[Items listed in a dataset]
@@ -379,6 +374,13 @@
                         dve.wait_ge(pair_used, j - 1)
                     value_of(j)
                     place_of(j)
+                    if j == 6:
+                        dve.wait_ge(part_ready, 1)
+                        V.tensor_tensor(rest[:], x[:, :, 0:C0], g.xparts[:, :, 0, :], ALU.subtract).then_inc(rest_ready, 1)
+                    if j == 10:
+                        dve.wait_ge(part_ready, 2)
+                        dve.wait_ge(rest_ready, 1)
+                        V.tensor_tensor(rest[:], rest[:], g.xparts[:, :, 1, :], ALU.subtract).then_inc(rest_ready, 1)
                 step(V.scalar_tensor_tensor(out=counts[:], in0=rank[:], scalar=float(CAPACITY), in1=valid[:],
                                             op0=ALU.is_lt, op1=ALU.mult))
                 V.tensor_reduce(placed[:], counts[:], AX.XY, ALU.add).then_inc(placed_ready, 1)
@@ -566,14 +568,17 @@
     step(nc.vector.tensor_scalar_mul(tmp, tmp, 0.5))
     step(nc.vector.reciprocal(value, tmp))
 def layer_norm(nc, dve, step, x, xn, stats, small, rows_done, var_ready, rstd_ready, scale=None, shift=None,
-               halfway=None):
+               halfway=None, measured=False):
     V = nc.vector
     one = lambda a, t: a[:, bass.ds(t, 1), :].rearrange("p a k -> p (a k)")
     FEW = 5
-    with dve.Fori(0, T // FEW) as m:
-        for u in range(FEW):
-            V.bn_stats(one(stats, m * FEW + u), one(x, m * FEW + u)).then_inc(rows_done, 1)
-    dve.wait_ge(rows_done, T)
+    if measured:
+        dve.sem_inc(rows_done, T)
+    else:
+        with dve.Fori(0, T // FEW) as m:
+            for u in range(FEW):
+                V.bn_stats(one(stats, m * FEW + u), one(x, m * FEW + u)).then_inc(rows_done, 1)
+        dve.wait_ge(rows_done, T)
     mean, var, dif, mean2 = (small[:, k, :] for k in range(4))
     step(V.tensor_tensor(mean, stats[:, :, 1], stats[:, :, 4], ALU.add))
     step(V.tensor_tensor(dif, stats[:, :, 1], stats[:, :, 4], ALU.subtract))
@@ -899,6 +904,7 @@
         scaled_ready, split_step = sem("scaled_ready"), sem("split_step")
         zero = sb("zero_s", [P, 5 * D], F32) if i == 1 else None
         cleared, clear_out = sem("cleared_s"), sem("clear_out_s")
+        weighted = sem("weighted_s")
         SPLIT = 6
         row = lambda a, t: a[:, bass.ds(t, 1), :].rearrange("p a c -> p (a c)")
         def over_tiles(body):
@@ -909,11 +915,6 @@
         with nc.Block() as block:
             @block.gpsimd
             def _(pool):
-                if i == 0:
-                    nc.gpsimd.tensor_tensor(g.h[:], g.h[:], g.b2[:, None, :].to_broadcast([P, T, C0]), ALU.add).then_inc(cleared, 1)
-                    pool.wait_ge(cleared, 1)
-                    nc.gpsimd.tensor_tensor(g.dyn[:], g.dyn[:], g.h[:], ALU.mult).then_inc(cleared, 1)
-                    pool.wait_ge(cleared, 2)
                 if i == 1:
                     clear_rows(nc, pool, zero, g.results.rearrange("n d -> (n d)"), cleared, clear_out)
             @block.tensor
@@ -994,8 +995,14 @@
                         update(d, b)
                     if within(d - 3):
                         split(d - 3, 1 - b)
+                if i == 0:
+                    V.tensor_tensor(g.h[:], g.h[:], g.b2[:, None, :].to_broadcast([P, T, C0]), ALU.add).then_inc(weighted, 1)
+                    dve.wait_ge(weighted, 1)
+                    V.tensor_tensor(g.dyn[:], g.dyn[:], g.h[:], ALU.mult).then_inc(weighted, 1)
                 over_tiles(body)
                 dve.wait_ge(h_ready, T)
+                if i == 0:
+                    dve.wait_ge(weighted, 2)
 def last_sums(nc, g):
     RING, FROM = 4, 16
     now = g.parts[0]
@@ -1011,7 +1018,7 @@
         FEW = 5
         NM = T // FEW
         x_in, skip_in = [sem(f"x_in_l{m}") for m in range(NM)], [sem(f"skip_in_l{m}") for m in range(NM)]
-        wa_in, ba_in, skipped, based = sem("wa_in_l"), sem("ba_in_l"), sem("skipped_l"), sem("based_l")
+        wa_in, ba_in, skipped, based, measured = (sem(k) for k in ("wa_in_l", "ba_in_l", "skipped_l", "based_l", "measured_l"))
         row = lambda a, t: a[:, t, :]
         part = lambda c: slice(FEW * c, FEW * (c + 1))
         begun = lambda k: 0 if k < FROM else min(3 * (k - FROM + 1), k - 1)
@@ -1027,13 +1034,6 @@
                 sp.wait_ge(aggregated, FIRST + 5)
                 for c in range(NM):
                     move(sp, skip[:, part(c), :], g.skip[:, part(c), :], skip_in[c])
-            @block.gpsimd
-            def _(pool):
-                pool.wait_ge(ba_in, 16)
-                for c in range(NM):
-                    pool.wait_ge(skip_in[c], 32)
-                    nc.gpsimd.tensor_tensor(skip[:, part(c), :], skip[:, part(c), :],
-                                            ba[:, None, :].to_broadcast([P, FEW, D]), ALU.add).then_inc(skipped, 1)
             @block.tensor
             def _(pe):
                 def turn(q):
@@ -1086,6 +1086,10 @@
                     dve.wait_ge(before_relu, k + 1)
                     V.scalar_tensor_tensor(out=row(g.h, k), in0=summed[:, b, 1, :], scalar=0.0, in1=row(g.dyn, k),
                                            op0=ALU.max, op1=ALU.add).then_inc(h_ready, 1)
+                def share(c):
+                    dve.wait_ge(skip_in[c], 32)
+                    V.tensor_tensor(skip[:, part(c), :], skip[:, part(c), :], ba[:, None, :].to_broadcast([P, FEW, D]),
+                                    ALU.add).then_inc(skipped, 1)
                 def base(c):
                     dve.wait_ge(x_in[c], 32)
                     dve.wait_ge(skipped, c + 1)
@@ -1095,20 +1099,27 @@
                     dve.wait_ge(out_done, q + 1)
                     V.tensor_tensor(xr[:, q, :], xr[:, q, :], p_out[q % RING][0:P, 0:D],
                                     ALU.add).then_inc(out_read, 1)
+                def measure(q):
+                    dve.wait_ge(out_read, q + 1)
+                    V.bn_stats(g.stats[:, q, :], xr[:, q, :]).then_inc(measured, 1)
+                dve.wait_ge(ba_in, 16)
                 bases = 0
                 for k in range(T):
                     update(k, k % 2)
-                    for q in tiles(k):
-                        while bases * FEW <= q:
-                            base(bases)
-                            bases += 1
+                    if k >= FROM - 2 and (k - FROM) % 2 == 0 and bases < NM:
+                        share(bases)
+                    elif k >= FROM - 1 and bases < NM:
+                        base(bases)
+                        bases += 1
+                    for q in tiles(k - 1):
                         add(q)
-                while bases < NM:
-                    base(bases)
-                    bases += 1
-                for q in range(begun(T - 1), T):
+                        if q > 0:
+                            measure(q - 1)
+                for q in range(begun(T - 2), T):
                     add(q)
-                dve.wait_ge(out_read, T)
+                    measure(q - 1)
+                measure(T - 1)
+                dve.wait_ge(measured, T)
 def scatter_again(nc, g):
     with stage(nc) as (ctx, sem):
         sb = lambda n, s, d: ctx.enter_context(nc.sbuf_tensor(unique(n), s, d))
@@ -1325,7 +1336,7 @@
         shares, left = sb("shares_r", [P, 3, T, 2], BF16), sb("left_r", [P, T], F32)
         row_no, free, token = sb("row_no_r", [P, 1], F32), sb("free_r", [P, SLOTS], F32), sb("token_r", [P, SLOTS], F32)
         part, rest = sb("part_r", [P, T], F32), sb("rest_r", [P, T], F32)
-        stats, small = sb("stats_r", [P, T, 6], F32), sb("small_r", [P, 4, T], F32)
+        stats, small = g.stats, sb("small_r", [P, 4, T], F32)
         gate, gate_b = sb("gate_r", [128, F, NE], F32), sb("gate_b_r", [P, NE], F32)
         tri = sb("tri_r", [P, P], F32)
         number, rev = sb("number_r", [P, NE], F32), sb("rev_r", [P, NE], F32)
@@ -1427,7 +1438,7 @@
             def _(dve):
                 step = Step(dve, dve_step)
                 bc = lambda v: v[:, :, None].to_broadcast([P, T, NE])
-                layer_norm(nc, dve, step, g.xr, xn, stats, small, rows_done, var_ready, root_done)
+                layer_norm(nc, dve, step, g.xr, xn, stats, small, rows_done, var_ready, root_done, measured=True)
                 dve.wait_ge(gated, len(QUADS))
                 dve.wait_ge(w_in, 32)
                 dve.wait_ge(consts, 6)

# [EXERCISE]
Copy exactly the stretch of data above from the line with "0, :], ALU.subtract).then_inc(rest_ready, 1)" through the line with "1, :], ALU.subtract).then_inc(rest_ready, 1)", and omit all other lines.

# [SOLUTION]
+                        V.tensor_tensor(rest[:], x[:, :, 0:C0], g.xparts[:, :, 0, :], ALU.subtract).then_inc(rest_ready, 1)
+                    if j == 10:
+                        dve.wait_ge(part_ready, 2)
+                        dve.wait_ge(rest_ready, 1)
+                        V.tensor_tensor(rest[:], rest[:], g.xparts[:, :, 1, :], ALU.subtract).then_inc(rest_ready, 1)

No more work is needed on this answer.